• Dataset extract
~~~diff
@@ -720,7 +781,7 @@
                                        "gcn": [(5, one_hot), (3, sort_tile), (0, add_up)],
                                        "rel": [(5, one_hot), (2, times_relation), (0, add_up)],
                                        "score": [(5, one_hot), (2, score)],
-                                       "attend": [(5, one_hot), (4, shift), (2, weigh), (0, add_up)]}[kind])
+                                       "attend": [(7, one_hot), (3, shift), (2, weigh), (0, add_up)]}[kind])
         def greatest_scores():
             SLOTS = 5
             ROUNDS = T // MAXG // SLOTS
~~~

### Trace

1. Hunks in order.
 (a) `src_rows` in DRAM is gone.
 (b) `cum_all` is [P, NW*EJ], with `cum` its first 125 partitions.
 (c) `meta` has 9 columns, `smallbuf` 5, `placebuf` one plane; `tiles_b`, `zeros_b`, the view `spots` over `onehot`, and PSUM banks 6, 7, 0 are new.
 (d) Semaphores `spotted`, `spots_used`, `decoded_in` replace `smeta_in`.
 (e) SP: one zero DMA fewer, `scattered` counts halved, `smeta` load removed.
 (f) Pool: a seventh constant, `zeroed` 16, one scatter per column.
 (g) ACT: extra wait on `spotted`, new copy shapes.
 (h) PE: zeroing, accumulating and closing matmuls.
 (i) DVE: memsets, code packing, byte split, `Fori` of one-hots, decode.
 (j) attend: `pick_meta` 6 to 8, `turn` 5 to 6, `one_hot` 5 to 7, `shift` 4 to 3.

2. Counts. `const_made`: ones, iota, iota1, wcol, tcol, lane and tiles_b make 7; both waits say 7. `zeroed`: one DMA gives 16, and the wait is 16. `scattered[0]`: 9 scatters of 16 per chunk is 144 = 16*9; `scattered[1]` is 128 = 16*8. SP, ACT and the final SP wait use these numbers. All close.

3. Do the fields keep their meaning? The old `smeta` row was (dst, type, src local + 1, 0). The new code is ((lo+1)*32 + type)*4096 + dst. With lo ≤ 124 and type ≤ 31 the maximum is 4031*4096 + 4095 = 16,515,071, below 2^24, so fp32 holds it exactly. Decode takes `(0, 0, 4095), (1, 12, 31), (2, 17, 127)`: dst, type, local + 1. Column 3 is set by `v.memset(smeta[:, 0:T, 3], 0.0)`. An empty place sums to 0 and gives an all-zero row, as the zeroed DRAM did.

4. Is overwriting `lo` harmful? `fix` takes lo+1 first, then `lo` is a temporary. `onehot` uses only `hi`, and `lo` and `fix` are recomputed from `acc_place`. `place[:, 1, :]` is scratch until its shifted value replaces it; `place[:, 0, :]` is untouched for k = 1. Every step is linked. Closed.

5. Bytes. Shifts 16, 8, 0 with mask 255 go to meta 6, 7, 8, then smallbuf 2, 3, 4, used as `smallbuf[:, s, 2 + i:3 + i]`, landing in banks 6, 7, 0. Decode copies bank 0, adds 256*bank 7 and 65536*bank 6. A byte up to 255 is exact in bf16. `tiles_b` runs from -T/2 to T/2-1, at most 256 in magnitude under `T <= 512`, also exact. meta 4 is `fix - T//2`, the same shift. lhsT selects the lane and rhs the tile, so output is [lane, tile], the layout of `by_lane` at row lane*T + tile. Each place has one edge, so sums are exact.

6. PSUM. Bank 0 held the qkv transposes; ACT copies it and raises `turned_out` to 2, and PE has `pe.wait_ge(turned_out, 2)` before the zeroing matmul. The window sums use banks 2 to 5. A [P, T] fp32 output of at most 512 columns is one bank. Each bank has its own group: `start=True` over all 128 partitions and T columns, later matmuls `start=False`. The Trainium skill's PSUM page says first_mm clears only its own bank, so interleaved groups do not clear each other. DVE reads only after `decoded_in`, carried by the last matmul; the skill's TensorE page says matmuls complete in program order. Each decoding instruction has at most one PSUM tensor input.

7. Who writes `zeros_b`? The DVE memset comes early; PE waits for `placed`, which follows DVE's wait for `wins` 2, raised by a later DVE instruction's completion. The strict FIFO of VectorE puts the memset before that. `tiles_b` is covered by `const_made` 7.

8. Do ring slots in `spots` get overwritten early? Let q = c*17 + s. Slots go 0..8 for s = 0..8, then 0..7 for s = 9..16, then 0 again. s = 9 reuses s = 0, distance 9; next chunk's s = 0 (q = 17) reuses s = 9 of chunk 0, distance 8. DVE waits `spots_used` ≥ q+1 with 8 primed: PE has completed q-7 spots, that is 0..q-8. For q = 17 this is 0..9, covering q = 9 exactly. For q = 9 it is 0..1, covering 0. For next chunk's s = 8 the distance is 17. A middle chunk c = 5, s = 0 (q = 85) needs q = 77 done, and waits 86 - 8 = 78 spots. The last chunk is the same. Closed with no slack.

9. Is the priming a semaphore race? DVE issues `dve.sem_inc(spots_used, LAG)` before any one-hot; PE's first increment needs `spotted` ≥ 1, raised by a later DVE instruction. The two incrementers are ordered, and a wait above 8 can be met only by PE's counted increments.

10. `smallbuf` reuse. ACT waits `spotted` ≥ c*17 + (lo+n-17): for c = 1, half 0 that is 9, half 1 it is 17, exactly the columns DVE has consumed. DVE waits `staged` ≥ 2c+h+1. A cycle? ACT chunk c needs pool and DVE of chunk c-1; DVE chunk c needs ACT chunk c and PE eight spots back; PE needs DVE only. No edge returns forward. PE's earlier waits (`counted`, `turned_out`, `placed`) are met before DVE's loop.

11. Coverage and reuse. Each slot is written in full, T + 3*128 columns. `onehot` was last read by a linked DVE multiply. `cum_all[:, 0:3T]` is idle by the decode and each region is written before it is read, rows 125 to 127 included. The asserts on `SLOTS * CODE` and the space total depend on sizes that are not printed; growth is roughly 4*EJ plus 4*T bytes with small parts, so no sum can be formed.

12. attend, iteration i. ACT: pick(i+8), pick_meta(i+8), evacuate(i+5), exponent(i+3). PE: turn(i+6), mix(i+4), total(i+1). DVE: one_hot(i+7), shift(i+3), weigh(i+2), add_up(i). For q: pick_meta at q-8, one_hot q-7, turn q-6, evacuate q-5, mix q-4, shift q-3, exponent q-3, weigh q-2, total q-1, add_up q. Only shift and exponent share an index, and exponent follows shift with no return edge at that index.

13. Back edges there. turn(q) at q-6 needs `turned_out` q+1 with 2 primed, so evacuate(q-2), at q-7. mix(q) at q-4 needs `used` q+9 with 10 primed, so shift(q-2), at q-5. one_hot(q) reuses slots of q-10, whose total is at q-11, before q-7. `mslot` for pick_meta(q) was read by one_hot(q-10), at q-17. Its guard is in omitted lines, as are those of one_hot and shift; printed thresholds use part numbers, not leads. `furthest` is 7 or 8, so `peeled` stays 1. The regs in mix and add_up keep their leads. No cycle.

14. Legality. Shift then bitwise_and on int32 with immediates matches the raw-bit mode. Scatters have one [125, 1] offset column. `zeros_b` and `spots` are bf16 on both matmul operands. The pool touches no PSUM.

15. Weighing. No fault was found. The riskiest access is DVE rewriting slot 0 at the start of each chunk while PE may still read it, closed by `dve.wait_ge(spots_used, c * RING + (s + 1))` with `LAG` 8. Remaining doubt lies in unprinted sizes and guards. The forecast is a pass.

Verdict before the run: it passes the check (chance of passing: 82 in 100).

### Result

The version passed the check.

• Problem to solve
Return the records given above in their entirety, word for word.

• Task result
~~~diff
@@ -720,7 +781,7 @@
                                        "gcn": [(5, one_hot), (3, sort_tile), (0, add_up)],
                                        "rel": [(5, one_hot), (2, times_relation), (0, add_up)],
                                        "score": [(5, one_hot), (2, score)],
-                                       "attend": [(5, one_hot), (4, shift), (2, weigh), (0, add_up)]}[kind])
+                                       "attend": [(7, one_hot), (3, shift), (2, weigh), (0, add_up)]}[kind])
         def greatest_scores():
             SLOTS = 5
             ROUNDS = T // MAXG // SLOTS
~~~

### Trace

1. Hunks in order.
 (a) `src_rows` in DRAM is gone.
 (b) `cum_all` is [P, NW*EJ], with `cum` its first 125 partitions.
 (c) `meta` has 9 columns, `smallbuf` 5, `placebuf` one plane; `tiles_b`, `zeros_b`, the view `spots` over `onehot`, and PSUM banks 6, 7, 0 are new.
 (d) Semaphores `spotted`, `spots_used`, `decoded_in` replace `smeta_in`.
 (e) SP: one zero DMA fewer, `scattered` counts halved, `smeta` load removed.
 (f) Pool: a seventh constant, `zeroed` 16, one scatter per column.
 (g) ACT: extra wait on `spotted`, new copy shapes.
 (h) PE: zeroing, accumulating and closing matmuls.
 (i) DVE: memsets, code packing, byte split, `Fori` of one-hots, decode.
 (j) attend: `pick_meta` 6 to 8, `turn` 5 to 6, `one_hot` 5 to 7, `shift` 4 to 3.

2. Counts. `const_made`: ones, iota, iota1, wcol, tcol, lane and tiles_b make 7; both waits say 7. `zeroed`: one DMA gives 16, and the wait is 16. `scattered[0]`: 9 scatters of 16 per chunk is 144 = 16*9; `scattered[1]` is 128 = 16*8. SP, ACT and the final SP wait use these numbers. All close.

3. Do the fields keep their meaning? The old `smeta` row was (dst, type, src local + 1, 0). The new code is ((lo+1)*32 + type)*4096 + dst. With lo ≤ 124 and type ≤ 31 the maximum is 4031*4096 + 4095 = 16,515,071, below 2^24, so fp32 holds it exactly. Decode takes `(0, 0, 4095), (1, 12, 31), (2, 17, 127)`: dst, type, local + 1. Column 3 is set by `v.memset(smeta[:, 0:T, 3], 0.0)`. An empty place sums to 0 and gives an all-zero row, as the zeroed DRAM did.

4. Is overwriting `lo` harmful? `fix` takes lo+1 first, then `lo` is a temporary. `onehot` uses only `hi`, and `lo` and `fix` are recomputed from `acc_place`. `place[:, 1, :]` is scratch until its shifted value replaces it; `place[:, 0, :]` is untouched for k = 1. Every step is linked. Closed.

5. Bytes. Shifts 16, 8, 0 with mask 255 go to meta 6, 7, 8, then smallbuf 2, 3, 4, used as `smallbuf[:, s, 2 + i:3 + i]`, landing in banks 6, 7, 0. Decode copies bank 0, adds 256*bank 7 and 65536*bank 6. A byte up to 255 is exact in bf16. `tiles_b` runs from -T/2 to T/2-1, at most 256 in magnitude under `T <= 512`, also exact. meta 4 is `fix - T//2`, the same shift. lhsT selects the lane and rhs the tile, so output is [lane, tile], the layout of `by_lane` at row lane*T + tile. Each place has one edge, so sums are exact.

6. PSUM. Bank 0 held the qkv transposes; ACT copies it and raises `turned_out` to 2, and PE has `pe.wait_ge(turned_out, 2)` before the zeroing matmul. The window sums use banks 2 to 5. A [P, T] fp32 output of at most 512 columns is one bank. Each bank has its own group: `start=True` over all 128 partitions and T columns, later matmuls `start=False`. The Trainium skill's PSUM page says first_mm clears only its own bank, so interleaved groups do not clear each other. DVE reads only after `decoded_in`, carried by the last matmul; the skill's TensorE page says matmuls complete in program order. Each decoding instruction has at most one PSUM tensor input.

7. Who writes `zeros_b`? The DVE memset comes early; PE waits for `placed`, which follows DVE's wait for `wins` 2, raised by a later DVE instruction's completion. The strict FIFO of VectorE puts the memset before that. `tiles_b` is covered by `const_made` 7.

8. Do ring slots in `spots` get overwritten early? Let q = c*17 + s. Slots go 0..8 for s = 0..8, then 0..7 for s = 9..16, then 0 again. s = 9 reuses s = 0, distance 9; next chunk's s = 0 (q = 17) reuses s = 9 of chunk 0, distance 8. DVE waits `spots_used` ≥ q+1 with 8 primed: PE has completed q-7 spots, that is 0..q-8. For q = 17 this is 0..9, covering q = 9 exactly. For q = 9 it is 0..1, covering 0. For next chunk's s = 8 the distance is 17. A middle chunk c = 5, s = 0 (q = 85) needs q = 77 done, and waits 86 - 8 = 78 spots. The last chunk is the same. Closed with no slack.

9. Is the priming a semaphore race? DVE issues `dve.sem_inc(spots_used, LAG)` before any one-hot; PE's first increment needs `spotted` ≥ 1, raised by a later DVE instruction. The two incrementers are ordered, and a wait above 8 can be met only by PE's counted increments.

10. `smallbuf` reuse. ACT waits `spotted` ≥ c*17 + (lo+n-17): for c = 1, half 0 that is 9, half 1 it is 17, exactly the columns DVE has consumed. DVE waits `staged` ≥ 2c+h+1. A cycle? ACT chunk c needs pool and DVE of chunk c-1; DVE chunk c needs ACT chunk c and PE eight spots back; PE needs DVE only. No edge returns forward. PE's earlier waits (`counted`, `turned_out`, `placed`) are met before DVE's loop.

11. Coverage and reuse. Each slot is written in full, T + 3*128 columns. `onehot` was last read by a linked DVE multiply. `cum_all[:, 0:3T]` is idle by the decode and each region is written before it is read, rows 125 to 127 included. The asserts on `SLOTS * CODE` and the space total depend on sizes that are not printed; growth is roughly 4*EJ plus 4*T bytes with small parts, so no sum can be formed.

12. attend, iteration i. ACT: pick(i+8), pick_meta(i+8), evacuate(i+5), exponent(i+3). PE: turn(i+6), mix(i+4), total(i+1). DVE: one_hot(i+7), shift(i+3), weigh(i+2), add_up(i). For q: pick_meta at q-8, one_hot q-7, turn q-6, evacuate q-5, mix q-4, shift q-3, exponent q-3, weigh q-2, total q-1, add_up q. Only shift and exponent share an index, and exponent follows shift with no return edge at that index.

13. Back edges there. turn(q) at q-6 needs `turned_out` q+1 with 2 primed, so evacuate(q-2), at q-7. mix(q) at q-4 needs `used` q+9 with 10 primed, so shift(q-2), at q-5. one_hot(q) reuses slots of q-10, whose total is at q-11, before q-7. `mslot` for pick_meta(q) was read by one_hot(q-10), at q-17. Its guard is in omitted lines, as are those of one_hot and shift; printed thresholds use part numbers, not leads. `furthest` is 7 or 8, so `peeled` stays 1. The regs in mix and add_up keep their leads. No cycle.

14. Legality. Shift then bitwise_and on int32 with immediates matches the raw-bit mode. Scatters have one [125, 1] offset column. `zeros_b` and `spots` are bf16 on both matmul operands. The pool touches no PSUM.

15. Weighing. No fault was found. The riskiest access is DVE rewriting slot 0 at the start of each chunk while PE may still read it, closed by `dve.wait_ge(spots_used, c * RING + (s + 1))` with `LAG` 8. Remaining doubt lies in unprinted sizes and guards. The forecast is a pass.

Verdict before the run: it passes the check (chance of passing: 82 in 100).

### Result

The version passed the check.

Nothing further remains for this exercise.